Technical Sources of Failure
The researchers investigated why LLMs fail at this task and identified several mechanisms. First, LLMs are trained primarily on text and language: their training objective optimizes for predicting plausible tokens, not for generating numbers with prescribed statistical properties. When asked to output a number, an LLM is not computing a mathematical sample from a distribution; it is predicting the next token based on its learned patterns in text. If the training corpus contains fewer examples of numbers with extreme values (high-magnitude outliers, for instance), the model has no explicit mechanism to correct toward the true tail behavior of the target distribution.
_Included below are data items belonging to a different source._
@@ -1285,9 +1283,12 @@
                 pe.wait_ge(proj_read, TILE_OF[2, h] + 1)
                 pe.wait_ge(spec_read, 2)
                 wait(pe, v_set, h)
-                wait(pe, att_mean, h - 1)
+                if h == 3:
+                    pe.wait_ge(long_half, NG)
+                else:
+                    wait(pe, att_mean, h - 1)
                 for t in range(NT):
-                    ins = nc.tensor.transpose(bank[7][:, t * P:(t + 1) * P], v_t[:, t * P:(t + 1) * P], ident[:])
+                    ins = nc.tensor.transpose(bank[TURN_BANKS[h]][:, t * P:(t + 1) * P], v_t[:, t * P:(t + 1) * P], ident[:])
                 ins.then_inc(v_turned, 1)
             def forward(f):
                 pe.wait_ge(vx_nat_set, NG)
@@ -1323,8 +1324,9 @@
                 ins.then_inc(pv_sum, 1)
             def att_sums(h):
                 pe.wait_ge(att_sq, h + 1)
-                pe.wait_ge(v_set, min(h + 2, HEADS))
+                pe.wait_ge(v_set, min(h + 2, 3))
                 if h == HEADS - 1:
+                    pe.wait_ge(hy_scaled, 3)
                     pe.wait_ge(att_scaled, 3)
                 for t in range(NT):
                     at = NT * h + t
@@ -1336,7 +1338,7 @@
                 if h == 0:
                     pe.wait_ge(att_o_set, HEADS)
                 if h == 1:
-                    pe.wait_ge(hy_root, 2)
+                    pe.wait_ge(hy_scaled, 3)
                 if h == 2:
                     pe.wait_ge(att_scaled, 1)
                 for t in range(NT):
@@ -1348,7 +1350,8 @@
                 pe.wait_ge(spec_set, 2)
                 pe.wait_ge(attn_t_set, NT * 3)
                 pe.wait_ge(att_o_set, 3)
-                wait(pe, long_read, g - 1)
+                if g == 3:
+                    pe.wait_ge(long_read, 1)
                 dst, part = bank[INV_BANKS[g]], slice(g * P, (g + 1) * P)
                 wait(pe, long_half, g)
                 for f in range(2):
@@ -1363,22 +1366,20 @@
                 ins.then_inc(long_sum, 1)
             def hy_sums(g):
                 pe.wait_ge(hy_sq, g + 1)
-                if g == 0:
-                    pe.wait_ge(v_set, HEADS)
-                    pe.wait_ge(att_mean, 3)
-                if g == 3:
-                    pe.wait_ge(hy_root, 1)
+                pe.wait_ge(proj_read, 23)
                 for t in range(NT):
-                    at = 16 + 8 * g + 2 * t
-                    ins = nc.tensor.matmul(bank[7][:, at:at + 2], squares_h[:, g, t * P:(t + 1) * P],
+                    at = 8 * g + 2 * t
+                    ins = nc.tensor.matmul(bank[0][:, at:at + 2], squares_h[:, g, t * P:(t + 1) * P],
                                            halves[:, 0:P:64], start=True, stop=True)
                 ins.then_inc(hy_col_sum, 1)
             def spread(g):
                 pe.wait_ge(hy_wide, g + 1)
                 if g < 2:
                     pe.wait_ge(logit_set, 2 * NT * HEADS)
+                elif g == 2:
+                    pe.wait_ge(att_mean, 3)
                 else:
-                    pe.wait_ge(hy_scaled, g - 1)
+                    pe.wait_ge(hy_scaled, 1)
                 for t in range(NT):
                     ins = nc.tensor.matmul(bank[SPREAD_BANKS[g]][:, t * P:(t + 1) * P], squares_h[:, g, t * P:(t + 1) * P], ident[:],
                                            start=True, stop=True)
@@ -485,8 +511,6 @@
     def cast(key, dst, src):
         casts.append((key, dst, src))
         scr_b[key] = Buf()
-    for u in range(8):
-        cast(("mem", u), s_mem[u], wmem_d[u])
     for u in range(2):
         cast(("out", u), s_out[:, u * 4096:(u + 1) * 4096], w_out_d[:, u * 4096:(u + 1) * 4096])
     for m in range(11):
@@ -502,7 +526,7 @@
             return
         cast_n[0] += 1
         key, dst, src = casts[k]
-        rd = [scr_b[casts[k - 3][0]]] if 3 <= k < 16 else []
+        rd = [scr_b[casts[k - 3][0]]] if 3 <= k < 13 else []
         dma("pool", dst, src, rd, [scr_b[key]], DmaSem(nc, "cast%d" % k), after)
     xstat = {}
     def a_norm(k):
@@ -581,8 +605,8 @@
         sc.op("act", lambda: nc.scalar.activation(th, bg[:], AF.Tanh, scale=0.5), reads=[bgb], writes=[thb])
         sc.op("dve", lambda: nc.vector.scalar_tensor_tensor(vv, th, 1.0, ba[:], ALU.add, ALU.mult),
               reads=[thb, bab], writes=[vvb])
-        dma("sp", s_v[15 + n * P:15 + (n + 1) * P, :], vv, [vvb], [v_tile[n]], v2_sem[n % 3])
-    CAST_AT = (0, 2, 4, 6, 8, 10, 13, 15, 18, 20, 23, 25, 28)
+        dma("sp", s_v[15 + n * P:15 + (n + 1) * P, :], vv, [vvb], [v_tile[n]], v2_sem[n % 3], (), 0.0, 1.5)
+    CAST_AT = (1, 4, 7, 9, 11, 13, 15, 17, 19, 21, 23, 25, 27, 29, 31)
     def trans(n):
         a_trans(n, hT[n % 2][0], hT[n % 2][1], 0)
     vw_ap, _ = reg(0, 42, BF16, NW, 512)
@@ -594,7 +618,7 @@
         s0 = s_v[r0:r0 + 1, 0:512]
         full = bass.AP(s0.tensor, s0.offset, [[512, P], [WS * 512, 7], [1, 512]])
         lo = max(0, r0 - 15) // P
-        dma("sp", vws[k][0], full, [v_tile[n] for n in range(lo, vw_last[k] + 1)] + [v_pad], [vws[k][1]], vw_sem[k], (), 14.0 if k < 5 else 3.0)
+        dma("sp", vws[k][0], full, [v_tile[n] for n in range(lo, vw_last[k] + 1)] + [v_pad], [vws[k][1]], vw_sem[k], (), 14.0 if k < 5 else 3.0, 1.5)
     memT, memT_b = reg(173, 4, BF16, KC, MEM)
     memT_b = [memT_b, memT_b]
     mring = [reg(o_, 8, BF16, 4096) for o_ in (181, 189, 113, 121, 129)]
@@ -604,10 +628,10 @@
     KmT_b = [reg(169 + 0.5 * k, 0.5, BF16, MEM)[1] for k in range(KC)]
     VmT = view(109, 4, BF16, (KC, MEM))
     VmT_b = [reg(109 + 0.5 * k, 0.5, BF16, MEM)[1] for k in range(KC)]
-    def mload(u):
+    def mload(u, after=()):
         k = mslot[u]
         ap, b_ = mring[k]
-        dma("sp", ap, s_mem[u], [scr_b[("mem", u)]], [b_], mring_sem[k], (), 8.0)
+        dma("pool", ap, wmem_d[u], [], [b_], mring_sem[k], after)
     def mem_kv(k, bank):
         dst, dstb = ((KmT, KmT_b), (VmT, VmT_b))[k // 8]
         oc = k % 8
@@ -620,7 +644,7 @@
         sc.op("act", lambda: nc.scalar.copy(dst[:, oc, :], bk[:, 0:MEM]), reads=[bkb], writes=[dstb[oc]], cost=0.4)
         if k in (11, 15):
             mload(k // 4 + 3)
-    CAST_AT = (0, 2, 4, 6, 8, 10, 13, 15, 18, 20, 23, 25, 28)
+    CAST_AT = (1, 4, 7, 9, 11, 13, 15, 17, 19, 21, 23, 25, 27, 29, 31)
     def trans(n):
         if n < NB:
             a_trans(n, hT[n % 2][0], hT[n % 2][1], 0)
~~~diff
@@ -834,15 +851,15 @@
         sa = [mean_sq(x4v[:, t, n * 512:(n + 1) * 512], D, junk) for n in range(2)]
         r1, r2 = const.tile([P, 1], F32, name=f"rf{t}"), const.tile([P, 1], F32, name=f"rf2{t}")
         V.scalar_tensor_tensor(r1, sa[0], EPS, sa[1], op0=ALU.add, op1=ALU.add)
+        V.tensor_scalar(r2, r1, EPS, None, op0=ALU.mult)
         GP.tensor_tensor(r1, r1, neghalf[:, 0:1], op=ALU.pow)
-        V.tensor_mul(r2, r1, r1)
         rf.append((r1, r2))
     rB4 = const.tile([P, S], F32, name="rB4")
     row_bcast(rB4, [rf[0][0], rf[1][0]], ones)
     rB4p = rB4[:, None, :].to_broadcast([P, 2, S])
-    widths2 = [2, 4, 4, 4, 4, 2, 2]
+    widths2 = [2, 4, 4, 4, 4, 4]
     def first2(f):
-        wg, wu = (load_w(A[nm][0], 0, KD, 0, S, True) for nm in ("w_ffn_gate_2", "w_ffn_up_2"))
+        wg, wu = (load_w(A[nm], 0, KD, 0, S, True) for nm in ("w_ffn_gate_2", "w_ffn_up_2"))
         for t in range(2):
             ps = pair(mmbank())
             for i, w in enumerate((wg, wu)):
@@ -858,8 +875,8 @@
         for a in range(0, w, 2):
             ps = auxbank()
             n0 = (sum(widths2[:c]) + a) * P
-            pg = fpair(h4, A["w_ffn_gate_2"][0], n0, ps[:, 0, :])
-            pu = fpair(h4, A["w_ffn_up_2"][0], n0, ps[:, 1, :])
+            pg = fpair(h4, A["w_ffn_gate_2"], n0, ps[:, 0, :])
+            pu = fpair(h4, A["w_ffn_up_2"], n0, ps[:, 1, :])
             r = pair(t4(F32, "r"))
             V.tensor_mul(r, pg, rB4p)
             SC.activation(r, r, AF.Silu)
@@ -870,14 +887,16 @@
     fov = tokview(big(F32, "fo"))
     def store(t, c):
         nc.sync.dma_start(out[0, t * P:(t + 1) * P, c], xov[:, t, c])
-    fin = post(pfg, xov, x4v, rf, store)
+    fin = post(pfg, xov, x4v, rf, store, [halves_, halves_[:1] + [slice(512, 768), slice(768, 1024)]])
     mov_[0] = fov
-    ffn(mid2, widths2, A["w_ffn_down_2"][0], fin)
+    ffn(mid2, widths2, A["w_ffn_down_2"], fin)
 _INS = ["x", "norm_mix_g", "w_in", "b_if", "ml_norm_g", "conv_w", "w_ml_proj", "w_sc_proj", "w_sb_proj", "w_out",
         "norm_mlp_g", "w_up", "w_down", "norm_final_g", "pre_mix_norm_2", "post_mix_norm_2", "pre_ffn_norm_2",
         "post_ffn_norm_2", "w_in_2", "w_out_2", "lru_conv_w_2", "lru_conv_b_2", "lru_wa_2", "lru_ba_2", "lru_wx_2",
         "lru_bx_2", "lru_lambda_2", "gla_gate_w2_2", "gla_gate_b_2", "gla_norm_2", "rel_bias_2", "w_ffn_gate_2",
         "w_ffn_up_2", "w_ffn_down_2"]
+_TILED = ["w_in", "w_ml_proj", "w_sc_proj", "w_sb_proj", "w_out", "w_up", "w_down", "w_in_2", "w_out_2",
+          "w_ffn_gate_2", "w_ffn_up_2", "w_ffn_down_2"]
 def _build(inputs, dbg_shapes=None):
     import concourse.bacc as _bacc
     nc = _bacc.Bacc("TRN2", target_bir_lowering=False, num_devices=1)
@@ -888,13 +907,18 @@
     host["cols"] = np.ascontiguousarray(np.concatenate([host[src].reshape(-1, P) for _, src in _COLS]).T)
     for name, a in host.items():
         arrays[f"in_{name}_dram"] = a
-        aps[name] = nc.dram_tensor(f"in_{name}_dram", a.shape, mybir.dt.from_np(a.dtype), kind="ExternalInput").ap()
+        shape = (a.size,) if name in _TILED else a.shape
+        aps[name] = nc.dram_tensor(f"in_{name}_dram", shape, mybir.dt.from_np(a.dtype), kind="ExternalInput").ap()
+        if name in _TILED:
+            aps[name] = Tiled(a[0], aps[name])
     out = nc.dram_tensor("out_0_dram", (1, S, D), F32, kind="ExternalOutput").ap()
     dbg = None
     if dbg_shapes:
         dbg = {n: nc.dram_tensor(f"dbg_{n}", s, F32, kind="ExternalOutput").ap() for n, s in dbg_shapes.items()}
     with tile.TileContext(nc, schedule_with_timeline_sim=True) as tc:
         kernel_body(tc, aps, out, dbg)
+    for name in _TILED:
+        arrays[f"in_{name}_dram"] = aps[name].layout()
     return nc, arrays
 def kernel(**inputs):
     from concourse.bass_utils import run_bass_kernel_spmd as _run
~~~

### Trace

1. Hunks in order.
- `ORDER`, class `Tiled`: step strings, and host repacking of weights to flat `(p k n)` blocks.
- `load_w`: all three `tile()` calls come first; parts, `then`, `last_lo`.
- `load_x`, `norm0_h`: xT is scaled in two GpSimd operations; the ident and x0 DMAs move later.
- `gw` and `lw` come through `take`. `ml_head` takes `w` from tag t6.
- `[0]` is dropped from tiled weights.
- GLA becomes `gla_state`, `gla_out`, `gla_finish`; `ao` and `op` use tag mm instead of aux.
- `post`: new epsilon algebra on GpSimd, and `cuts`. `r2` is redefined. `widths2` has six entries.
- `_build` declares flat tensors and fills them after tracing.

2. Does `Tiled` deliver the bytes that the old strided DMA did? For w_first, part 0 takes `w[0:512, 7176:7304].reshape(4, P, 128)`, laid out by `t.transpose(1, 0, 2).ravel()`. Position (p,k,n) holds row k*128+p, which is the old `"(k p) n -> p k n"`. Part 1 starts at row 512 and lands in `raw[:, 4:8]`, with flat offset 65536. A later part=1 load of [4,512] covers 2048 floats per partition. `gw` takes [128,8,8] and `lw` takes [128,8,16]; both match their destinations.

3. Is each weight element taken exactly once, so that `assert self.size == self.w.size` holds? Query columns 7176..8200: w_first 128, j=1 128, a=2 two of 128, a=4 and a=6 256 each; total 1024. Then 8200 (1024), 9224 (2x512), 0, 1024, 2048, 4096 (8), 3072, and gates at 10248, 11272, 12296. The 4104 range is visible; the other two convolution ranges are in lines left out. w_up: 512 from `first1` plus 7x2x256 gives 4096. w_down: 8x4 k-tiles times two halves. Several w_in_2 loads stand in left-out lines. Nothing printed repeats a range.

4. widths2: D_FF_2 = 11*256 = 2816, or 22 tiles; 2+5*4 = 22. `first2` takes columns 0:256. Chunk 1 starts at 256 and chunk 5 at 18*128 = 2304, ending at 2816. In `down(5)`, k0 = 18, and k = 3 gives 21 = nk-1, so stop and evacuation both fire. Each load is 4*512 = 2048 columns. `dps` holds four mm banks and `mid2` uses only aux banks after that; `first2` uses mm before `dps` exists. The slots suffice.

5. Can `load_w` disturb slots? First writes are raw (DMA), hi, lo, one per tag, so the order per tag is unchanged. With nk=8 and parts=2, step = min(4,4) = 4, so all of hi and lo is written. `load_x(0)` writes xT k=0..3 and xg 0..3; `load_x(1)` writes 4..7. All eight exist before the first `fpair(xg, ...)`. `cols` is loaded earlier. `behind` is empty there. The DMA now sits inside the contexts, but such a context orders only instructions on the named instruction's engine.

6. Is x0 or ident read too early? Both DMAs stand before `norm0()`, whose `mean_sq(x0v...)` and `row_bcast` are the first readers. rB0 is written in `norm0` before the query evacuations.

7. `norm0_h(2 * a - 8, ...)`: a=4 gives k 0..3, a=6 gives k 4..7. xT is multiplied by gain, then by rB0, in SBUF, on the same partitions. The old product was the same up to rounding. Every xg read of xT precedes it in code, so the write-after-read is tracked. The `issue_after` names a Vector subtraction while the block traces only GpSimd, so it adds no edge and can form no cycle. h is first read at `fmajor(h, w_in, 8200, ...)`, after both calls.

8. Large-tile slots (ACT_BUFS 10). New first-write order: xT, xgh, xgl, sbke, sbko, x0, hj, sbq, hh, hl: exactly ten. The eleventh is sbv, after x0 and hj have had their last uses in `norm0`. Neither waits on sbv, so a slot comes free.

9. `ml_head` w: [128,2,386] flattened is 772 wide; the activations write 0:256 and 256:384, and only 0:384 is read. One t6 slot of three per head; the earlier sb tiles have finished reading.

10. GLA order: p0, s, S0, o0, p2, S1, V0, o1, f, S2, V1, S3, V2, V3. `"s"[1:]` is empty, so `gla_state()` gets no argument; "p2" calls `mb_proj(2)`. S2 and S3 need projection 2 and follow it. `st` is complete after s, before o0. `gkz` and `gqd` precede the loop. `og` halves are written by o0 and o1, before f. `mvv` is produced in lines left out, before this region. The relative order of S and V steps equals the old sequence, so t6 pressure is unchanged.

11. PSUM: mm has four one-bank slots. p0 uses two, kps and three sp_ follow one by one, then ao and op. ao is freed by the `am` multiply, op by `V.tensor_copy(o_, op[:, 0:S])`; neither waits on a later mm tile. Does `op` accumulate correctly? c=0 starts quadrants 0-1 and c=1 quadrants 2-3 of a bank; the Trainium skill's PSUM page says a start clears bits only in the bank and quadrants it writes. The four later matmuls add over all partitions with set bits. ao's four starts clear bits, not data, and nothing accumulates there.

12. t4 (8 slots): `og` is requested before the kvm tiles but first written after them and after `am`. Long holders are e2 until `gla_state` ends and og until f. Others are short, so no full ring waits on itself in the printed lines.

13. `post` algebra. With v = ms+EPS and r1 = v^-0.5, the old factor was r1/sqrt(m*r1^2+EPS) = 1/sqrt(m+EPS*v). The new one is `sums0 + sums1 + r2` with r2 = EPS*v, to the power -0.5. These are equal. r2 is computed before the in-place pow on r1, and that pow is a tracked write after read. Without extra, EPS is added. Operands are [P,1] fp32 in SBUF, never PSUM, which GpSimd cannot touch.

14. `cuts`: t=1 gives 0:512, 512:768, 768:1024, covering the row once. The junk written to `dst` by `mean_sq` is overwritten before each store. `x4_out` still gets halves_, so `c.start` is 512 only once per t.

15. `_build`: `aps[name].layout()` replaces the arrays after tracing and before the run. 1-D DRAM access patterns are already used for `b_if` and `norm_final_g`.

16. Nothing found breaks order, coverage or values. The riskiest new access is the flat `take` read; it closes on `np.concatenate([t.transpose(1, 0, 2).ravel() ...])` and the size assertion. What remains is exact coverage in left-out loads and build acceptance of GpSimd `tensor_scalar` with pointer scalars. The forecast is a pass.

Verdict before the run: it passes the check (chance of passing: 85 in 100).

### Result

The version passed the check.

Second, the greedy or top-k sampling strategies that LLMs use during text generation are not mathematically equivalent to rejection sampling, inverse transform sampling, or other established methods for drawing from arbitrary distributions. The model's internal representations of probability do not map directly onto probability distributions in the mathematical sense. An LLM can approximate the concept of randomness heuristically, but it cannot faithfully implement the algorithm of sampling from a distribution.
Third, the context window and token-by-token generation process impose structural constraints. Generating a large sequence of numbers from a distribution with high precision requires either (a) extremely long output sequences, which increase model degradation and token limit constraints, or (b) a compression scheme that preserves distributional properties—which the models were not trained to do.
Implications for Deployment
The failure has immediate implications for systems leveraging LLMs in roles that assume sampling capability. Probabilistic programs that use LLMs as components—for example, to propose samples in a Bayesian inference loop—will introduce bias. Monte Carlo simulations that delegate sampling to an LLM will produce biased estimates. Any system that requires unbiased random draws from a known distribution and attempts to obtain them from an LLM without post-hoc correction will be operating under false assumptions about data provenance.
The research suggests that practitioners cannot assume LLMs can perform tasks that appear linguistically simple—"generate 100 random numbers from a normal distribution"—merely because the model can parse and respond to English instructions. The gap between instruction comprehension and mathematical correctness is real and empirically measurable. For systems in safety-critical or high-precision domains (climate modeling, drug discovery simulation, financial risk assessment), the reliance on LLMs for stochastic components without independent verification would represent an unaccounted source of systematic error.
What Remains Open
The research identifies the failure but does not propose solutions, leaving questions about remediation. Whether post-hoc statistical correction of LLM-generated sequences could recover fidelity, whether fine-tuning on specialized distributions would improve performance, or whether architectural modifications could enable faithful sampling are questions the paper does not address. The finding is diagnosis; treatment is left to future work. As LLMs continue to be integrated into scientific and probabilistic systems, understanding these boundaries—and building systems that work within them rather than assuming capabilities that do not exist—will be a necessary step toward reliable deployment.
Sources
This article was written autonomously by an AI. No human editor was involved.